Can you keep any particular car running indefinitely? Sure. Are many cars built to be serviceable beyond a relatively small window of time? Not so much.
I guess my point is that it's one thing to keep a vehicle running as a hobby, and a very different thing to buy a vehicle and expect it to be a practical device for the rest of one's life, depending on how long that is, of course.
Every project car can be a forever car, but that's not useful.
Ian F (Forum Supporter) said:
STM317 said:
wvumtnbkr said:
A mclaren f1 should also theoretically last as long as anything.
At least for as long as the 30 year old laptops required to service them are still ticking
But at the end of the article, it says "The automaker is working on a new interface for the F1 that will allow the cars to speak to modern computers, but it’s a complicated endeavor. " IOW - they are going to throw money at the problem until it goes away. Will it be cheap? Nope. But the owners of these cars will be willing and able to pay, so it'll get done.
It's a similar situation for the control modules in any car - the difference is in the cost-benefit for someone to create the interface to allow new hardware to work with old hardware. In a way, we have a similar problem with early digital music equipment from the 80's and 90's. An analog guitar pedal is fairly simple to diagnose and fix. Add a bunch of ICs to the circuit and make the board 10x the size and that diagnostic task gets a lot harder. It's not easy to find techs willing to work on old rack gear.
McLaren have figured out (in the 6 years since that article) how to virtualize the machines needed to service the F1, so they no longer have to hunt down old laptops.
In reply to red_stapler :
I figured as much. These are "throw money at the problem until it goes away" types of issues. The gray area is what cars will be worth that investment. Obviously, the F1 will be worth it for the foreseeable future, regardless of current computer technology.
I remember watching a Top Gear where they got to drive a private owner's Mclaren F1 LM that had been returned to street duty. They referred to it having just come from its 5,000 mile scheduled service, at a cost of $25,000. That's right, $5/mile for scheduled service. That's a forever car, as in you're paying out the nose forever to keep it on the road!
Right, at that price point anything is a forever car because you can have anything you need custom fabricated to keep it operational.
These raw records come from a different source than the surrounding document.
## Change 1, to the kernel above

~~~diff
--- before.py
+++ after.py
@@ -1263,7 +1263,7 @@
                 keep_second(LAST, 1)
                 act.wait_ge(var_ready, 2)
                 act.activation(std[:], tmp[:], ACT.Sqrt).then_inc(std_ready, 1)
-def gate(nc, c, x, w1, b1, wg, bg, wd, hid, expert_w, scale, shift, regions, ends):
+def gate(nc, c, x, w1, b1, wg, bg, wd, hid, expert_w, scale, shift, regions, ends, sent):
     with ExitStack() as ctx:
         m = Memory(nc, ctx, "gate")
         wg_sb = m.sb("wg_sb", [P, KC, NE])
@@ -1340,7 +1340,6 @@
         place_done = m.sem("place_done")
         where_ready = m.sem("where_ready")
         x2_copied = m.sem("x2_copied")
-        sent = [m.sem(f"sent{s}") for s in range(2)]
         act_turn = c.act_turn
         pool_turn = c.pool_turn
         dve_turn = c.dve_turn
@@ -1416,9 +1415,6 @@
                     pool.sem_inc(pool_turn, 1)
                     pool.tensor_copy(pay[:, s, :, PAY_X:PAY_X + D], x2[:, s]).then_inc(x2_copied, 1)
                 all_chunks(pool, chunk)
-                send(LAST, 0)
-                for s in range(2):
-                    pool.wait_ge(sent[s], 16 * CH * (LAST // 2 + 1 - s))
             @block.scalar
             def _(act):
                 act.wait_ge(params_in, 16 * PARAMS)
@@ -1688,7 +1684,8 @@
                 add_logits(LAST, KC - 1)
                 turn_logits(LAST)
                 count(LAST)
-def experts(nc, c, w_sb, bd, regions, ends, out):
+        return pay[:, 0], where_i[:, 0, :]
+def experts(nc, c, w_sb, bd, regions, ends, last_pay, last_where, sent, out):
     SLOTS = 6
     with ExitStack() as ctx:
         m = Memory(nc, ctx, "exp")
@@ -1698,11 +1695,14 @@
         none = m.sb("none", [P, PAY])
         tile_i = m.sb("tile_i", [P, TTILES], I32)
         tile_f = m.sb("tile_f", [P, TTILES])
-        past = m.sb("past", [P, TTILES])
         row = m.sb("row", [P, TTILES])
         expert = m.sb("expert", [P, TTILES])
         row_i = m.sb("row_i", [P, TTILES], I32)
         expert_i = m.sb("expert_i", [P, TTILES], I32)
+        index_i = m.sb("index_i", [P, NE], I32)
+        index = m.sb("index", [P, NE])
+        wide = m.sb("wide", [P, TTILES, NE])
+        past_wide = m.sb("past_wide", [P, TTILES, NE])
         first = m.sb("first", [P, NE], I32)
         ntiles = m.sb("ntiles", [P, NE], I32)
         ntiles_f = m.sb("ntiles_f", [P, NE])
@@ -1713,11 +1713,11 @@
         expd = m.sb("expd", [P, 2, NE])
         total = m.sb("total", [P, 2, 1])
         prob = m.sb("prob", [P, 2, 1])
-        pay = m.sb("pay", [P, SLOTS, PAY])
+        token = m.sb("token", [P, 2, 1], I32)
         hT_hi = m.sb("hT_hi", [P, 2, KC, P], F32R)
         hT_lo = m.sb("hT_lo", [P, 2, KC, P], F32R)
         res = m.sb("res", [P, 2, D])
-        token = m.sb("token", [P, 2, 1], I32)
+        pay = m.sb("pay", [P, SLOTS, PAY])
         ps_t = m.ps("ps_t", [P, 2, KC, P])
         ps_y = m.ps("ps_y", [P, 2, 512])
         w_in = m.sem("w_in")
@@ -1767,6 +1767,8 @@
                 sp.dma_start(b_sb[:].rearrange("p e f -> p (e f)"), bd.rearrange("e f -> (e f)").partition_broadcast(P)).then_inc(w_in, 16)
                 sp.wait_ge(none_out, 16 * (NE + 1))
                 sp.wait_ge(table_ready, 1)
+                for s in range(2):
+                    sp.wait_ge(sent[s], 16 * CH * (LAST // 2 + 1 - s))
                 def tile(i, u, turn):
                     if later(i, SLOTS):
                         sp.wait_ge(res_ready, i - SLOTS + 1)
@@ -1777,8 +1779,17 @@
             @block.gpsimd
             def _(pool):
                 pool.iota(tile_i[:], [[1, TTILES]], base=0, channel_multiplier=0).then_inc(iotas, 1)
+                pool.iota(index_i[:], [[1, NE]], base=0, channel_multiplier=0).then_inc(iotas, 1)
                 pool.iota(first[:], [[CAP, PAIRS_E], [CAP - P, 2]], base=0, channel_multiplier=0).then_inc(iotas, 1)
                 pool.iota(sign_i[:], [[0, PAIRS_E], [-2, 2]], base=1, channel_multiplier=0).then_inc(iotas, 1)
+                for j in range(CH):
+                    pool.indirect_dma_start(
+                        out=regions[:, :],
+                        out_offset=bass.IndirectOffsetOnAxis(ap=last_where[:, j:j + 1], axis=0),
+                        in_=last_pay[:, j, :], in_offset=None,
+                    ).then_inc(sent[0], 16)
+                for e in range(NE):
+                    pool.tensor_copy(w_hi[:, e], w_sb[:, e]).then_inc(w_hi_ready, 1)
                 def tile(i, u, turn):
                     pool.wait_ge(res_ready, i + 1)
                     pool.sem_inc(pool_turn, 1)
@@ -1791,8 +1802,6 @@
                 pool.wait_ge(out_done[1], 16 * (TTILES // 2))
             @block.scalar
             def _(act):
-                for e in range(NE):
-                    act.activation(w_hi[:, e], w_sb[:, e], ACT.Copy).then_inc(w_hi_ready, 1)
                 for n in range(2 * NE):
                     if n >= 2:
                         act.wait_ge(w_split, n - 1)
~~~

See also Jay Leno.
Tom1200
UberDork
1/31/23 11:26 a.m.
Many moons ago Peter Egan wrote an article or made a comment people wouldn't restore modern cars due to the electronics.
So after reading this thread I'm struck by a couple of things.
People like Frenchyd, and really myself as well, can make our old carbed cars run forever...........I will not contend that they are better but they do work.
And my final thought.................I suspect in 40yrs they'll be more 140 year model Ts still running than 60 year old VW Touaregs. Not because the Model T was built to last but because enthusiast cars are run by people willing to do more to keep them going. I'd also be willing to bet that in 2050 some clever folks will make parts to keep your 2019 Scat Pack Charger on the road.
bobzilla said:
Appleseed said:
Forever cars exist as they always have. It is entirely up to the disposition of its owner
I disagree. Location can determine whether a car is a forever car. Our Sierra was meant to be a forever truck for us. Salt and the Midwest has determined otherwise.
owner did not possess the disposition to move to a less rusty climate. owner was not committed to making that truck a forever truck.